My uncle Lloyd died on Tuesday. I really loved him and I wish I could write better so that I could express how deeply sad I am at his passing and how much I'll miss him, even though we seldom spoke and saw each other every few years.

He was always (and always will be) larger than life to me. Having settled in the LA area after World War II, he would come to visit us in Cincinnati once a year when he came to the midwest for the Worldbook Convention in Chicago. It was always in the winter and we'd all go to the airport to pick him up. I remember how his wool overcoat (certainly only worn once a year for that trip to the land of the cold) felt on my cheek as I snuggled next to him in the back seat on the ride home. We would usually not even make out of Kentucky to come home before he and my dad would have a heated 'discussion' about some political or religious issue neither would ever back down on. Sometimes I think that confrontation was something they both looked forward to -- a verbal step back in time to being 'brothers' .

We'd go to Graeters and Lloyd would buy a pint of chocolate ice cream and ask for a spoon -- I'd just wait for the look on the cashier's face as the realization dawned that he was just going to sit and eat it all.

He always had a twinkle in his eye and a smile on his face (and great dimples)! He had a beautiful tenor voice and I'd love to hear him singing scales as he got ready in the morning -- that always made Uncle Lloyd's visits real.


He'd send us See's suckers every Christmas and I can never see them without thinking of him.

Lloyd was one of the most passionately caring people I've ever known and was actively involved in the community well into his old age, working on Habitat houses and volunteering at food pantries. He was a champion of 'everyman' and every time he visited we'd hear about the new things he was involved in and the problems in the country he saw and most wanted to be solved.
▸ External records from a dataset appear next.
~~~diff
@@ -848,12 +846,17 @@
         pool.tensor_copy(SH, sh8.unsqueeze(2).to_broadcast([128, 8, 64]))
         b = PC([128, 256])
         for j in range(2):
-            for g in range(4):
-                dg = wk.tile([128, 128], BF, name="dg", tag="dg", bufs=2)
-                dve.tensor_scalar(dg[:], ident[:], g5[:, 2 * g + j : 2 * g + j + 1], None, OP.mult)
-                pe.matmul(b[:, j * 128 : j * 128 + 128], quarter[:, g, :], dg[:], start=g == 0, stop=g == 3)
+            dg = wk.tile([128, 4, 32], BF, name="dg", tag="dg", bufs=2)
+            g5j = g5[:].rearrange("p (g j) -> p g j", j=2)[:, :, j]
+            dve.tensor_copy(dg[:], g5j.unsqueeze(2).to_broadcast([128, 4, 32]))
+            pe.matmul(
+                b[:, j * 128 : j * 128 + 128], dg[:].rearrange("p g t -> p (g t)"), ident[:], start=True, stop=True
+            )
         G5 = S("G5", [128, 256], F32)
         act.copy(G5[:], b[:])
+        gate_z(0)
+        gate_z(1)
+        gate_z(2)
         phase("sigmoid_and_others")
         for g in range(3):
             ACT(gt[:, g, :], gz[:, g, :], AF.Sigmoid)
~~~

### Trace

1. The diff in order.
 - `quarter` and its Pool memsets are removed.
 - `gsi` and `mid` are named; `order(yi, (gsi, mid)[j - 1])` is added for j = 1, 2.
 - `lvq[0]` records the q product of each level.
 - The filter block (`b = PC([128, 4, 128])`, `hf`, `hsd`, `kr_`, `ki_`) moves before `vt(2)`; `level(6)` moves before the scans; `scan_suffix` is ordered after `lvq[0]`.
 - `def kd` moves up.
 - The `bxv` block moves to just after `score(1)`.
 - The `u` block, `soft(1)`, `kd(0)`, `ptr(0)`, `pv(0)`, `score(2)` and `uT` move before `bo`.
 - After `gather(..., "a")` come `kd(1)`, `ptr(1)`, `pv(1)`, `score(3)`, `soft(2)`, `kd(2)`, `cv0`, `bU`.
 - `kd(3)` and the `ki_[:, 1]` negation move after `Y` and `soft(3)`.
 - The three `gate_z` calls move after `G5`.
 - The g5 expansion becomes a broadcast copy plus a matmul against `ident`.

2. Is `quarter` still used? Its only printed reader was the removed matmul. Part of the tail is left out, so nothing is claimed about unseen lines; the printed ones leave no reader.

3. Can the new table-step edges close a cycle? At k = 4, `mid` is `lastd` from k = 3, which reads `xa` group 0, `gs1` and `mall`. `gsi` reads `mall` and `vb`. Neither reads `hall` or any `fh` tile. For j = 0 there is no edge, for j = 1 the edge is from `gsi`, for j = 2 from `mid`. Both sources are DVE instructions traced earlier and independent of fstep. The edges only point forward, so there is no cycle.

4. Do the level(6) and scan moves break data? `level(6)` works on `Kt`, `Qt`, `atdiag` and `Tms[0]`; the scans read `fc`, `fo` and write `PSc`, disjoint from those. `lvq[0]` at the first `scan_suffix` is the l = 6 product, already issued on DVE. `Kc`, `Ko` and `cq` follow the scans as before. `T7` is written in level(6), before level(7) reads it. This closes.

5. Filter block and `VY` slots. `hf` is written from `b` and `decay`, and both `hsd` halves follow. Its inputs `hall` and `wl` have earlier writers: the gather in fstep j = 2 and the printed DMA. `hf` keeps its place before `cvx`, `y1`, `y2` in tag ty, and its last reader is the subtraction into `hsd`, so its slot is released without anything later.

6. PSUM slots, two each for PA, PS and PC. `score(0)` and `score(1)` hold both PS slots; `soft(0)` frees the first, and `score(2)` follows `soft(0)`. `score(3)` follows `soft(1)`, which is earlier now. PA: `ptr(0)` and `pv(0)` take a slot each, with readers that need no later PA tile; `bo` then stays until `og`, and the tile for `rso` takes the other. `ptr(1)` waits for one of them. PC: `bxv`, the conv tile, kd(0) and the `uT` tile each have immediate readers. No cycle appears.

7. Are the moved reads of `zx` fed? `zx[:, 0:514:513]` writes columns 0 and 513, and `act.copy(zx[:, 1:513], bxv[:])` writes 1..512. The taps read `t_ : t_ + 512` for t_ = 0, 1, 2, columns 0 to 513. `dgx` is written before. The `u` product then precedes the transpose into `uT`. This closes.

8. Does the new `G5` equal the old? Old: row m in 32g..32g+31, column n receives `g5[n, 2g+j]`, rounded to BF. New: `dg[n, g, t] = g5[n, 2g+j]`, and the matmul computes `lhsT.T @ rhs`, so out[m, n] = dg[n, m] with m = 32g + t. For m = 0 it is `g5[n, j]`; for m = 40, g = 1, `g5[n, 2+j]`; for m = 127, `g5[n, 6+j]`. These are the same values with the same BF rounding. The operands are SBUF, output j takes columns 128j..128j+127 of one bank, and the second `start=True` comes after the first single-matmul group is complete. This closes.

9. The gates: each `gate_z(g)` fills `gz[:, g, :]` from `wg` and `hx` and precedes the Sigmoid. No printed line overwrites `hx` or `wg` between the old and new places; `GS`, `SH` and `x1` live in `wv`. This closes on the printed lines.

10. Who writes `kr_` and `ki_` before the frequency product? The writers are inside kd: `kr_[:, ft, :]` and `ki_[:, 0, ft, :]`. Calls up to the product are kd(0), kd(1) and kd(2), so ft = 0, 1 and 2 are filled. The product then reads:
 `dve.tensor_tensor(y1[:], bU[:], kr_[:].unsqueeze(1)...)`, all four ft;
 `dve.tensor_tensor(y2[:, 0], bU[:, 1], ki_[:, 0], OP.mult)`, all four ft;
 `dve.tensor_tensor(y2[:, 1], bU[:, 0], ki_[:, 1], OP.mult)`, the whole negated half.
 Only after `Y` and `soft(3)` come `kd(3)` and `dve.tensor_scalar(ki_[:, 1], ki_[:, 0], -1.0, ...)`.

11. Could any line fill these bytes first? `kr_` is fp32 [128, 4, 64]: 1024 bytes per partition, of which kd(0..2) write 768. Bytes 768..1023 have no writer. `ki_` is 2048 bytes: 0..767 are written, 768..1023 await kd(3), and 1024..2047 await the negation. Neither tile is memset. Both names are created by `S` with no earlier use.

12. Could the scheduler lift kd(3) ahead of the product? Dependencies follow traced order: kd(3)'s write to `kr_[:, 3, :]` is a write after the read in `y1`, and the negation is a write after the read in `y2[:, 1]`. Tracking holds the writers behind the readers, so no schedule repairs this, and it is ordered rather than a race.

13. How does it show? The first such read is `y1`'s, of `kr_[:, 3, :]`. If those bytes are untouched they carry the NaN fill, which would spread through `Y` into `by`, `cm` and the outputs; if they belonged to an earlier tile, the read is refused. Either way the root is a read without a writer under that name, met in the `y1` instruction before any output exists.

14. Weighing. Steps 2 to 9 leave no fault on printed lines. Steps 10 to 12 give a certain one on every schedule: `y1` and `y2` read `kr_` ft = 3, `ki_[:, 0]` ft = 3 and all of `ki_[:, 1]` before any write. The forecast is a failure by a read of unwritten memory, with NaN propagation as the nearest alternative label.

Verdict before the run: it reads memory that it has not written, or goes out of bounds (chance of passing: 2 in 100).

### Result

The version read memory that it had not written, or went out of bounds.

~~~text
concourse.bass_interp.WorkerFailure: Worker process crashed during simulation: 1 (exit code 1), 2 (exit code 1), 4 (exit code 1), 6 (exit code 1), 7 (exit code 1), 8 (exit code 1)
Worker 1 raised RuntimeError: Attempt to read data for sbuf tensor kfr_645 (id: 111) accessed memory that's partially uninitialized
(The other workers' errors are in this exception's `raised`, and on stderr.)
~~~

I have to admit that I got my first taste of Liberal thinking from my uncle Lloyd!

In my adult years he's always sent us lovely, long Christmas notes in beautifully hand-made and lettered cards, always signing them 'Lloyd Henry'. Each New Year's Eve we'd call him to say hi and catch up. I'm really going to miss that card and phone call this year!

Though he lived in California, he knew everyone we did (a strange thing to a little girl). He looked so much like my grandmother and my dad, yet he lived in an exotic place where Santa wore shorts and my cousins could go to the beach on Christmas day. He was one of us, but not exactly. When he'd come to visit and he and my dad & Ningle would talk about the people they remembered and the 'old days', I'd get a rare glimpse of my dad as a child and our family as a larger unit. Because he looked so much like them, having him around in the last twenty years was like having Ning and my dad back again long after they had died. With his passing, I feel like my last link with them is gone and I know that something precious has slipped away forever.

He was the only person in my family to call me Annie.

3 comments:

Anonymous said...

Don't sell yourself short...very well written. I know that he was very special to you, and you'll miss him dearly.

mor-mor said...

That was a wonderful tribute to your uncle! His passing is truly the end of an era......thankfully you have all those sweet memories!!!

Cindy said...

I'm so sorry to hear of your loss. It sounds like a he was a wonderful man and a great link for you to your family. You have done a great job in memorializing, I'm sure he would be proud. Thanks for sharing him with us!